## [PROBLEM DETAILS]
Compute the number of lines in the following data that include the word "queues", and output that number alone.

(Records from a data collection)
------
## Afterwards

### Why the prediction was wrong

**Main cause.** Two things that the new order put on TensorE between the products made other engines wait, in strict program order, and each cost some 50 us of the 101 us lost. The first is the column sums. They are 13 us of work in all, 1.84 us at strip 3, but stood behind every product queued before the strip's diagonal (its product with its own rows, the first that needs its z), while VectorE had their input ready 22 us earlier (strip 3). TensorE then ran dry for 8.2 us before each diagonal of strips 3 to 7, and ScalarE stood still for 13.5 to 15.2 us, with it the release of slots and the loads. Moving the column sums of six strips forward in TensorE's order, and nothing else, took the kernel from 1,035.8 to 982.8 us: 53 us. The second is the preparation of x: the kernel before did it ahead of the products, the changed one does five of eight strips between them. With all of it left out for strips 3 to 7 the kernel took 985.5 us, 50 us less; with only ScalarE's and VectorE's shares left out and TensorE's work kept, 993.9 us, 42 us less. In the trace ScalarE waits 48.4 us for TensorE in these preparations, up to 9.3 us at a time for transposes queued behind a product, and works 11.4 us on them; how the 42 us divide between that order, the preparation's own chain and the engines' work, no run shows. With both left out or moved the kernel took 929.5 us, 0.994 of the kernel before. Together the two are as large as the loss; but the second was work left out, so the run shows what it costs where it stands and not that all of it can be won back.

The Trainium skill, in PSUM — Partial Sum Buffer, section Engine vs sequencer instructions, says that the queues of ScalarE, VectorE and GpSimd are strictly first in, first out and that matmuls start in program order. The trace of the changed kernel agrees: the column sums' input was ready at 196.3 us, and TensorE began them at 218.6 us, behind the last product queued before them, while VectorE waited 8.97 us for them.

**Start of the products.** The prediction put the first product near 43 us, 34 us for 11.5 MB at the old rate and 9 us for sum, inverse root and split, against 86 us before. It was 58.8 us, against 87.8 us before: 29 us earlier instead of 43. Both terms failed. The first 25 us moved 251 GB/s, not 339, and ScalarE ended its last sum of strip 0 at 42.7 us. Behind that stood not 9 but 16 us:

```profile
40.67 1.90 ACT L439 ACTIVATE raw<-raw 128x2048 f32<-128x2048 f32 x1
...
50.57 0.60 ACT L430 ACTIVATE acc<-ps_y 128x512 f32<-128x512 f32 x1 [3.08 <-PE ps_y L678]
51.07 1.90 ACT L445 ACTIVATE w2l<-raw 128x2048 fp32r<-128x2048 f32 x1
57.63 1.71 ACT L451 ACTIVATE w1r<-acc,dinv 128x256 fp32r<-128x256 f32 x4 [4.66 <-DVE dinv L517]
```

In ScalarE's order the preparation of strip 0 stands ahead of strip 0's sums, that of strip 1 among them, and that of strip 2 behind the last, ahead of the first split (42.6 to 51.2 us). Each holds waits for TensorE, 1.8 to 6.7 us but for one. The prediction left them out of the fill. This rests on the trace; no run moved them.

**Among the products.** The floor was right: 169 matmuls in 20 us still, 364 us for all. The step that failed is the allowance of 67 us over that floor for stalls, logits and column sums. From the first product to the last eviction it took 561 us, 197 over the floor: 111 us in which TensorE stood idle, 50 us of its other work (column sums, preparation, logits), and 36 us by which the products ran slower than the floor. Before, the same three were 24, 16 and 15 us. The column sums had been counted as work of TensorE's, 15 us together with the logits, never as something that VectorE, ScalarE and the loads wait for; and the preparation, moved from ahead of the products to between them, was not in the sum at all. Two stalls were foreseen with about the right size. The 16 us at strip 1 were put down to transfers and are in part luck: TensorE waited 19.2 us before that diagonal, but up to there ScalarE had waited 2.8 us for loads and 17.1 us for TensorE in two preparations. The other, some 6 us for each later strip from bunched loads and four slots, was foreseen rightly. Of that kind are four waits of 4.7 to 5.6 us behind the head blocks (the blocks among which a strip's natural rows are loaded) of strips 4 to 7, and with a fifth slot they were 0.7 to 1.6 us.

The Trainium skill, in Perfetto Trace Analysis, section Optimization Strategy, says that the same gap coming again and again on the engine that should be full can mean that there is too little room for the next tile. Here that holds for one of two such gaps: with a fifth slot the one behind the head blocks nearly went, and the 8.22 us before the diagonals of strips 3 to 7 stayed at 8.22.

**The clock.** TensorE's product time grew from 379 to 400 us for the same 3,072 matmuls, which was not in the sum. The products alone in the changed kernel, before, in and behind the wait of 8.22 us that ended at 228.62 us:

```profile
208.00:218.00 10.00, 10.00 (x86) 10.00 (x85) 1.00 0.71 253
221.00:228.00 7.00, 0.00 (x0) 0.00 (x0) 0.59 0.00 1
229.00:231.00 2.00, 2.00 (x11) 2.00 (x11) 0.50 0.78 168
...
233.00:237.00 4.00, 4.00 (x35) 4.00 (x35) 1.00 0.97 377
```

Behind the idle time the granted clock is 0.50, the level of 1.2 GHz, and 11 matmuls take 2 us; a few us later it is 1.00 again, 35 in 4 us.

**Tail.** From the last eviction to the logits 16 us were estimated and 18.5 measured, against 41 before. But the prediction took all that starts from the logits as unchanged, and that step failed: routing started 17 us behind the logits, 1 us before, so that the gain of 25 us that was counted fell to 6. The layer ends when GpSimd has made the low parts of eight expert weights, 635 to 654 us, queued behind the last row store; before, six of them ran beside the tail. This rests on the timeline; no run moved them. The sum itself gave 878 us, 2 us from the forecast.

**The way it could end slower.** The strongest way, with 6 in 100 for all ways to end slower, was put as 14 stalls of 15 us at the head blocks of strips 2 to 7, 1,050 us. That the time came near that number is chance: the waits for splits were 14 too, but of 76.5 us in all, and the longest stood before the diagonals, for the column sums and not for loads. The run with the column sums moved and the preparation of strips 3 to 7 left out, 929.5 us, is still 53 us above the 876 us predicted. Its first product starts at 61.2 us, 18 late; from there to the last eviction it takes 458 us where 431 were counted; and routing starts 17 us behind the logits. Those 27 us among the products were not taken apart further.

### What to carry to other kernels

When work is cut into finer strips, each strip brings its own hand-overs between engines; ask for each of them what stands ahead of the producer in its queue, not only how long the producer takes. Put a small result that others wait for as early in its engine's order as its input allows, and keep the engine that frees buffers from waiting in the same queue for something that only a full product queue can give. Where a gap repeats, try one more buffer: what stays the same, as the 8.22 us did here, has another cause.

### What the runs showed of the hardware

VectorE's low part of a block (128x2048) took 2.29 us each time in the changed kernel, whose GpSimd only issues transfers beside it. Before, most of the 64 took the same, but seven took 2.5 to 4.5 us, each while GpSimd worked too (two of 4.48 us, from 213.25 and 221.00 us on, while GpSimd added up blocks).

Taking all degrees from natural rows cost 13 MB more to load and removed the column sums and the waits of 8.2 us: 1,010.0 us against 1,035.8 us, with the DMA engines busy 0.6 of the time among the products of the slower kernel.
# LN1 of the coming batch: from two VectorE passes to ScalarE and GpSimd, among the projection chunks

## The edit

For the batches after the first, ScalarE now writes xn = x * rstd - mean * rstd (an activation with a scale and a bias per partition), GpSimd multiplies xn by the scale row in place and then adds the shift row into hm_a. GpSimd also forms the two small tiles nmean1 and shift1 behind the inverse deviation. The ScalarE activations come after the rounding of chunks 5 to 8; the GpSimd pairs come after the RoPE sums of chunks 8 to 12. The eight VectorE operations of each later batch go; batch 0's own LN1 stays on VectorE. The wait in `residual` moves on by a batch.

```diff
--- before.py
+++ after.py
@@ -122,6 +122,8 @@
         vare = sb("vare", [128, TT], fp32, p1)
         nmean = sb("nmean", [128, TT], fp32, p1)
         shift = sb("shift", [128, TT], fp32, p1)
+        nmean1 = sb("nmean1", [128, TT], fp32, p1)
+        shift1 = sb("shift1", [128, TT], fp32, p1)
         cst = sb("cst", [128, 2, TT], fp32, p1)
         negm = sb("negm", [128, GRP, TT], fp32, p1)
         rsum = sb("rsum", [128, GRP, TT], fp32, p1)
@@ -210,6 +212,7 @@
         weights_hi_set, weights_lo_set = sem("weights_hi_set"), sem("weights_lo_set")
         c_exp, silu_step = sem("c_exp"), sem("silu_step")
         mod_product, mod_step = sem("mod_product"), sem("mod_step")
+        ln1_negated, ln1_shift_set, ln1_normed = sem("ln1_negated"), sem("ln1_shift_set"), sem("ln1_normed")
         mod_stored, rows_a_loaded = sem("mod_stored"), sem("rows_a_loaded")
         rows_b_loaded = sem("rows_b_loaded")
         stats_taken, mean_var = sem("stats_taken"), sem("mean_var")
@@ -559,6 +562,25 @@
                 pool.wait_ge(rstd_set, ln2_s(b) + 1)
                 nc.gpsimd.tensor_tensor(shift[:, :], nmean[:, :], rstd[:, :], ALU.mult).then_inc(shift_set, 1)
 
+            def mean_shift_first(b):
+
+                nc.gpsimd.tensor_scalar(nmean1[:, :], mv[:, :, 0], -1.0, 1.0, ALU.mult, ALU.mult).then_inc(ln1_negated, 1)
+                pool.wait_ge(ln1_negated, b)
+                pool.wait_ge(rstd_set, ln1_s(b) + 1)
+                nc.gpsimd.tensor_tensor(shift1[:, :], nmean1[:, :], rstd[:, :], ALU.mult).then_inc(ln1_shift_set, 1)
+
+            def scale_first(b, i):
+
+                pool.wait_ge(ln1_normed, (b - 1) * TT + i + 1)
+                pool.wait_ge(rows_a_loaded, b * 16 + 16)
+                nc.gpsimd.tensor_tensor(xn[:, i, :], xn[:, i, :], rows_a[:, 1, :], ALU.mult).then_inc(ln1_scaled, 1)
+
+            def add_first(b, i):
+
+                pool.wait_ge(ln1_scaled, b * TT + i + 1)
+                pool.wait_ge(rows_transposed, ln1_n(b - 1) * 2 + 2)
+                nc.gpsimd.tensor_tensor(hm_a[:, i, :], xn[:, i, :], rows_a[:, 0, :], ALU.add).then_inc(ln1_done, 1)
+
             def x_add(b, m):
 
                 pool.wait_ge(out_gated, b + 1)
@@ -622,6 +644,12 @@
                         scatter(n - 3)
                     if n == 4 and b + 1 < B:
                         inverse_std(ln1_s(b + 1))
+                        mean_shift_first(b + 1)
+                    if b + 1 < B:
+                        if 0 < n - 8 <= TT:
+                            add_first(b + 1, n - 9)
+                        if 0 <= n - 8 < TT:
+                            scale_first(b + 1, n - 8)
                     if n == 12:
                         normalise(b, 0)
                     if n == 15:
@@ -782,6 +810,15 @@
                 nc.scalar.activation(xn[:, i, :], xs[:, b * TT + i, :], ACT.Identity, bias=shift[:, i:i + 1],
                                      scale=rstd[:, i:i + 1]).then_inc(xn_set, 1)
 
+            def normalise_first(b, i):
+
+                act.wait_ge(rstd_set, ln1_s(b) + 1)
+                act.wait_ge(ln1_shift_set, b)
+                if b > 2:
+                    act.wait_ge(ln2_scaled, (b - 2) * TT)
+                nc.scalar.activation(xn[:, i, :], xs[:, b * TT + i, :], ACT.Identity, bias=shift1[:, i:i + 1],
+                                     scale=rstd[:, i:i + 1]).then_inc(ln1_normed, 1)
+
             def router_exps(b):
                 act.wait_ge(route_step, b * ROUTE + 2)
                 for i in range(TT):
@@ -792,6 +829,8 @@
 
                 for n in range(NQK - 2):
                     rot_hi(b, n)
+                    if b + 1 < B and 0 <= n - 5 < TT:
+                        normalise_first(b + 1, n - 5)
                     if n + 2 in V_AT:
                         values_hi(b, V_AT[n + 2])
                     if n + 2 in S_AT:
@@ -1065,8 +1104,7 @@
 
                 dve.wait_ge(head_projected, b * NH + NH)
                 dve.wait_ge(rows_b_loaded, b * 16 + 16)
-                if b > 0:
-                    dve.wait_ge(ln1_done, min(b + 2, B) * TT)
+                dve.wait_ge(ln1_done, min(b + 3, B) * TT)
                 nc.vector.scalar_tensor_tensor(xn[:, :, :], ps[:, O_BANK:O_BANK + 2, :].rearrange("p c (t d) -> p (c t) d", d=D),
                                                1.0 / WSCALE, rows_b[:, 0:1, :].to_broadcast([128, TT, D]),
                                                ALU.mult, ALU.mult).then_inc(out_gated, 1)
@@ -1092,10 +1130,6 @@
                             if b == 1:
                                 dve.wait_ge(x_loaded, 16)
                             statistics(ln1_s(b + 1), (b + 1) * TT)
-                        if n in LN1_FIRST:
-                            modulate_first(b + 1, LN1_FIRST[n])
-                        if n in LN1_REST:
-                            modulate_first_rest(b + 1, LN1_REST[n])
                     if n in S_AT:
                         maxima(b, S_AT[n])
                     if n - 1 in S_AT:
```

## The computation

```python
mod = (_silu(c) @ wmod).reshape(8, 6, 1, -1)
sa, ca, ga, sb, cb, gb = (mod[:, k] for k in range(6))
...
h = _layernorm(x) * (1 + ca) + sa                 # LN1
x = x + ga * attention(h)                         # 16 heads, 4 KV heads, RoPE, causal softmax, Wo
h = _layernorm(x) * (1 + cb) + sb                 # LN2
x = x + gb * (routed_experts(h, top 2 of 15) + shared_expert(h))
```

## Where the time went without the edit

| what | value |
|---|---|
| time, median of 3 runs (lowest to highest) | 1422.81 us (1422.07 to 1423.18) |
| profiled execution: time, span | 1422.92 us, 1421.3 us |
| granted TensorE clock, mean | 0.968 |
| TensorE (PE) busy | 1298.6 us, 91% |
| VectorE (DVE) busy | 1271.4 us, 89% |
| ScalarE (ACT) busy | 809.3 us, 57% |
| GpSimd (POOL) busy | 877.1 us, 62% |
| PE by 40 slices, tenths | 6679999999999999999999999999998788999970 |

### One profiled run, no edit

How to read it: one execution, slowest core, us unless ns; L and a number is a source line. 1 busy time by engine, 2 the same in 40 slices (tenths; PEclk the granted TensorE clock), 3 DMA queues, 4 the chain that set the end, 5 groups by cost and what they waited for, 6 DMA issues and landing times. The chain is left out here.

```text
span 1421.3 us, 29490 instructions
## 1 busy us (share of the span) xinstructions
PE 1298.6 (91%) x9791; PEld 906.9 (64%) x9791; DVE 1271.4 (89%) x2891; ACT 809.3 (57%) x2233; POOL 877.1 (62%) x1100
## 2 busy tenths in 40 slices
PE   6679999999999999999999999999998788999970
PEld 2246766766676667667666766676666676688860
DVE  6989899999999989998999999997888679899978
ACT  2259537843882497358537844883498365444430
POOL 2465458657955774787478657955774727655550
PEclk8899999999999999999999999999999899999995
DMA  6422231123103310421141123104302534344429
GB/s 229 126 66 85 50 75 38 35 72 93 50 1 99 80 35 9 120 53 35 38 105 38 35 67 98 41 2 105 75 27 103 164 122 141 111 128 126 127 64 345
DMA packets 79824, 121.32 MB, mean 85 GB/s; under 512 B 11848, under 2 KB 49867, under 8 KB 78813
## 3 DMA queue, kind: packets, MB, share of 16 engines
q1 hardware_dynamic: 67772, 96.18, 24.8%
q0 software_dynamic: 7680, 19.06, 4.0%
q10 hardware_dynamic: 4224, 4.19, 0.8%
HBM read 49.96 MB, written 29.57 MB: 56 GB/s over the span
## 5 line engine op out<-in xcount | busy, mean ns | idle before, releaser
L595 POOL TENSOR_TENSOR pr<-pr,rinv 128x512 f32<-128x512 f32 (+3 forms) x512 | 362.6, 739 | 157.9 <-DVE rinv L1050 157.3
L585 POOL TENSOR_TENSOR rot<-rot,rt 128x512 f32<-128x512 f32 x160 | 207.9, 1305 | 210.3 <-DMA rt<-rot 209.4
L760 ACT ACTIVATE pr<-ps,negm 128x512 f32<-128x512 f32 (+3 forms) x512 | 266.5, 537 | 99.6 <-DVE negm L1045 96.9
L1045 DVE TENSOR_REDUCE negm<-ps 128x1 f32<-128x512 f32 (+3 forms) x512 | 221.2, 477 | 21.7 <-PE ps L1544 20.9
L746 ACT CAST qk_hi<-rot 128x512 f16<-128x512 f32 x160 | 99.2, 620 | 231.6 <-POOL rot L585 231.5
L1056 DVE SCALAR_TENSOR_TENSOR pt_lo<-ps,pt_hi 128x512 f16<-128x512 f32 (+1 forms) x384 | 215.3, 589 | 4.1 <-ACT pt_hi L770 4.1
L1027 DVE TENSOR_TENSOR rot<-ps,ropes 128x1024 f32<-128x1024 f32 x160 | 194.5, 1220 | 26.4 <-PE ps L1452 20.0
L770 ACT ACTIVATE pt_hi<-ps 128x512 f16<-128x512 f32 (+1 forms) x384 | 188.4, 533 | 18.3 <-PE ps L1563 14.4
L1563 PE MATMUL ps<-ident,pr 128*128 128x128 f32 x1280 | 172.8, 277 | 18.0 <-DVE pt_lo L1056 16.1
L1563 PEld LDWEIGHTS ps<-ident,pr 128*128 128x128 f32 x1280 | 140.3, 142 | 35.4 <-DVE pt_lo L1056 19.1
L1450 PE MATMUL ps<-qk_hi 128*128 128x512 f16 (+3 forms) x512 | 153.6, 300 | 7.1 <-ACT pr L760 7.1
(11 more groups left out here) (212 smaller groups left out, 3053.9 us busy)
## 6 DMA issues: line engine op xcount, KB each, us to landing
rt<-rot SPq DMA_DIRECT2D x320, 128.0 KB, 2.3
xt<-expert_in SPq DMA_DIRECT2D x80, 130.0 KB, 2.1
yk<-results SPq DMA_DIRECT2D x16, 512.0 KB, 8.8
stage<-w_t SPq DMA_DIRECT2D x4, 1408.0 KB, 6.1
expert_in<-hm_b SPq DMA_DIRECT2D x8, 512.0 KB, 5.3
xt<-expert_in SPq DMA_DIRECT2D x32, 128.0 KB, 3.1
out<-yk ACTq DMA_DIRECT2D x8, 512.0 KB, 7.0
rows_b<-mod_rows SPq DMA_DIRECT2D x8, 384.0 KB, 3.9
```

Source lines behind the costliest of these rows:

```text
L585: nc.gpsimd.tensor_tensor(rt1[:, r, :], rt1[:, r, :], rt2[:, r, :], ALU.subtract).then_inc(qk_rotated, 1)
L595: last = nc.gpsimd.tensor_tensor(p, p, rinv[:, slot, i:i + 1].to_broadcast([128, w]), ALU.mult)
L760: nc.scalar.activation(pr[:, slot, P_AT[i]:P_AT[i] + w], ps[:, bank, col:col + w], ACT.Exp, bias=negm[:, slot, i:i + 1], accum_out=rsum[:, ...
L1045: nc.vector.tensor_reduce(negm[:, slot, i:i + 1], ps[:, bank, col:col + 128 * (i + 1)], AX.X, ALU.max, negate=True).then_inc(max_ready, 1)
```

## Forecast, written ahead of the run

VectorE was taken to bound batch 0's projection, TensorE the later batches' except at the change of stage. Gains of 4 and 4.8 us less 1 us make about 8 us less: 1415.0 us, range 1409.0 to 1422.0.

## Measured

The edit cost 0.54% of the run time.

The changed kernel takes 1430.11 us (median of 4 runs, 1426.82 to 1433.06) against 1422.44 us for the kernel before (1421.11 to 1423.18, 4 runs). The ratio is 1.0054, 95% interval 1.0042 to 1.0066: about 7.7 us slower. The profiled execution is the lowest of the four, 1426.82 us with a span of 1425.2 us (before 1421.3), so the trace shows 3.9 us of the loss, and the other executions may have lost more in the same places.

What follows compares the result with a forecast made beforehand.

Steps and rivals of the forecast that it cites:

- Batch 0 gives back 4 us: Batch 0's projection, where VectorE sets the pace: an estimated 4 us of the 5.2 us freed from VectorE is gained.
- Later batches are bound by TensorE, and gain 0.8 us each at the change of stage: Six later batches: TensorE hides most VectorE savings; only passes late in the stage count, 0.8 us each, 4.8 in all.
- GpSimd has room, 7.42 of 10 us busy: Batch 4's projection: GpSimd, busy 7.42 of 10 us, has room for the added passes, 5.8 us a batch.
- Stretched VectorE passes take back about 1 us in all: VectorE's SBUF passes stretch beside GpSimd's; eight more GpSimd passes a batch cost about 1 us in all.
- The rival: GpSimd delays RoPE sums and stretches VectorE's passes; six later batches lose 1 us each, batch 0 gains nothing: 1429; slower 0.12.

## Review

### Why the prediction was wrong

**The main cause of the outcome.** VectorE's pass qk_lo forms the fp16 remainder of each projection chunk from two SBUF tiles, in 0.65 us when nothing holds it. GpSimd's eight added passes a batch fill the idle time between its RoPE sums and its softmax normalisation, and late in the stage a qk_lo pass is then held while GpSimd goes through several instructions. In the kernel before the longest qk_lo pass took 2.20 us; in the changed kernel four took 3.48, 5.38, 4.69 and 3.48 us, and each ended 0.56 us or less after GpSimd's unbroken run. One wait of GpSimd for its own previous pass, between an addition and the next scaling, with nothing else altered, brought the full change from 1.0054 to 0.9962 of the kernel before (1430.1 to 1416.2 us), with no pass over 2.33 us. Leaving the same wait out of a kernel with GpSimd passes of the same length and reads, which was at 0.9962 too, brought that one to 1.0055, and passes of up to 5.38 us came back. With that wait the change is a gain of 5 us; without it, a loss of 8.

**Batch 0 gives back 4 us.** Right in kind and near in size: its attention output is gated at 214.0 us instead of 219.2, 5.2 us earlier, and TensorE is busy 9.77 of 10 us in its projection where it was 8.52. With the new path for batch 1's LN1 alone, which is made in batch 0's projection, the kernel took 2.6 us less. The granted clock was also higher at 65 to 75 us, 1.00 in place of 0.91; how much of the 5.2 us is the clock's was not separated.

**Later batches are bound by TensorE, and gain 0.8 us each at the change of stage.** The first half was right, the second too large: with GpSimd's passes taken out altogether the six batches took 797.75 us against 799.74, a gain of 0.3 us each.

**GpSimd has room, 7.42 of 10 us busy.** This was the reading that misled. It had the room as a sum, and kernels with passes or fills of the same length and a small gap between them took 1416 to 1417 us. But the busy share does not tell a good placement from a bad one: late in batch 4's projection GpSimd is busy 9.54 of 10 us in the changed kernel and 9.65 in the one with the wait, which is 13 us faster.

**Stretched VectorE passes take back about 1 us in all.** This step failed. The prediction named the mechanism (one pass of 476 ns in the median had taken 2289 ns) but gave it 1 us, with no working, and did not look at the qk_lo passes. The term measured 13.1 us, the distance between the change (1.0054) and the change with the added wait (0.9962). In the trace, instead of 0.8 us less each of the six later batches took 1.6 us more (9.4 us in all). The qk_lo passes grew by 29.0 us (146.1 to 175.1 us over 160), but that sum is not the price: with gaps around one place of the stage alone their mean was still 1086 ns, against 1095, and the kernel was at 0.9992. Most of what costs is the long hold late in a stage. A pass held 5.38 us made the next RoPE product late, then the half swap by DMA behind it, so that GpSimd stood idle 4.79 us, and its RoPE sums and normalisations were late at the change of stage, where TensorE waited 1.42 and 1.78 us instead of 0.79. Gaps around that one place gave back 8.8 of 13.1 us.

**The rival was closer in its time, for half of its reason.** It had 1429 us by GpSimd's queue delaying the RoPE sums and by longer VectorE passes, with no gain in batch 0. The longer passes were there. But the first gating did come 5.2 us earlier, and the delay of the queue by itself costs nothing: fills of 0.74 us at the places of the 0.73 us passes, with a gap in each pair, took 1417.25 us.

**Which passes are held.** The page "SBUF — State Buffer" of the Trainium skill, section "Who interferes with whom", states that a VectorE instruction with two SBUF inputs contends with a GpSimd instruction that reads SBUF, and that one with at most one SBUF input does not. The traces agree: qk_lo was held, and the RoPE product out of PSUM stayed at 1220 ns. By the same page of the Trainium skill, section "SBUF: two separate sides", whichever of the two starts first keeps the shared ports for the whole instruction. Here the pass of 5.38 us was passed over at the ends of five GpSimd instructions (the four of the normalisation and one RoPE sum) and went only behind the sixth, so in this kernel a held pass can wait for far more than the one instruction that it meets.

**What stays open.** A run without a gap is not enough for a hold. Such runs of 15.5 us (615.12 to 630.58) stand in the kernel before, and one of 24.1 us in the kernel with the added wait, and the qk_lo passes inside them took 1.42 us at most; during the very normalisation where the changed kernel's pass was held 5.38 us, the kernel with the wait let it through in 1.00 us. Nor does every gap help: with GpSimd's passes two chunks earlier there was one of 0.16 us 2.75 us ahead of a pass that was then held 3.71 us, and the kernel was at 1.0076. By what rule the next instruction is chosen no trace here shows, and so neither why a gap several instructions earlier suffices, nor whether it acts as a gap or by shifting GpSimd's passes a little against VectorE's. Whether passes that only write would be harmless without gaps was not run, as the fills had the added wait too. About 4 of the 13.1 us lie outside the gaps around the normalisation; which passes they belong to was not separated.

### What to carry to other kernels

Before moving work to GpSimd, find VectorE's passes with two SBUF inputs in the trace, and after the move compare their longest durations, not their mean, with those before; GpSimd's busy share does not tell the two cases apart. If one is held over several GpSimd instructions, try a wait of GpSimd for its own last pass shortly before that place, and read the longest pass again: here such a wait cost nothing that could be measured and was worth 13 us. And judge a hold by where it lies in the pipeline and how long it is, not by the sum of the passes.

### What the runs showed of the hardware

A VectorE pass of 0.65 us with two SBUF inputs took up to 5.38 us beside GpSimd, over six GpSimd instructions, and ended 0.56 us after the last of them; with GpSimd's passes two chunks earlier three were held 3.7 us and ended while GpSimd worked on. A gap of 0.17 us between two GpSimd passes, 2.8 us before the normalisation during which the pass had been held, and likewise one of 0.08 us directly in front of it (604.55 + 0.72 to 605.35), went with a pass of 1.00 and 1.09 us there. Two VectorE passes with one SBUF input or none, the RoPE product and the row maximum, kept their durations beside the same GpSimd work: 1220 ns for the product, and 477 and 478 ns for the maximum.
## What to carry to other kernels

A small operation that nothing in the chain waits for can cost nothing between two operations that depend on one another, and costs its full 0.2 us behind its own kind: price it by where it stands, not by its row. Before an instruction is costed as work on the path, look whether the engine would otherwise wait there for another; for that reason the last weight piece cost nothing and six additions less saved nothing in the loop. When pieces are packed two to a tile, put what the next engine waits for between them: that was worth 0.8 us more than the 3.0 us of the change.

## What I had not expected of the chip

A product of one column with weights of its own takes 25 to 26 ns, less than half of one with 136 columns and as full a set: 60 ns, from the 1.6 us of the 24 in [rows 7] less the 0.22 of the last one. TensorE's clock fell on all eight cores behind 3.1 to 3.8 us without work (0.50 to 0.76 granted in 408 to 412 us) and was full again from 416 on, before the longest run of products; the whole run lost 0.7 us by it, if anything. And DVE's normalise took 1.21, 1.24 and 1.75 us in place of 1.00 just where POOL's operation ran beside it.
------
## [RESULT]
2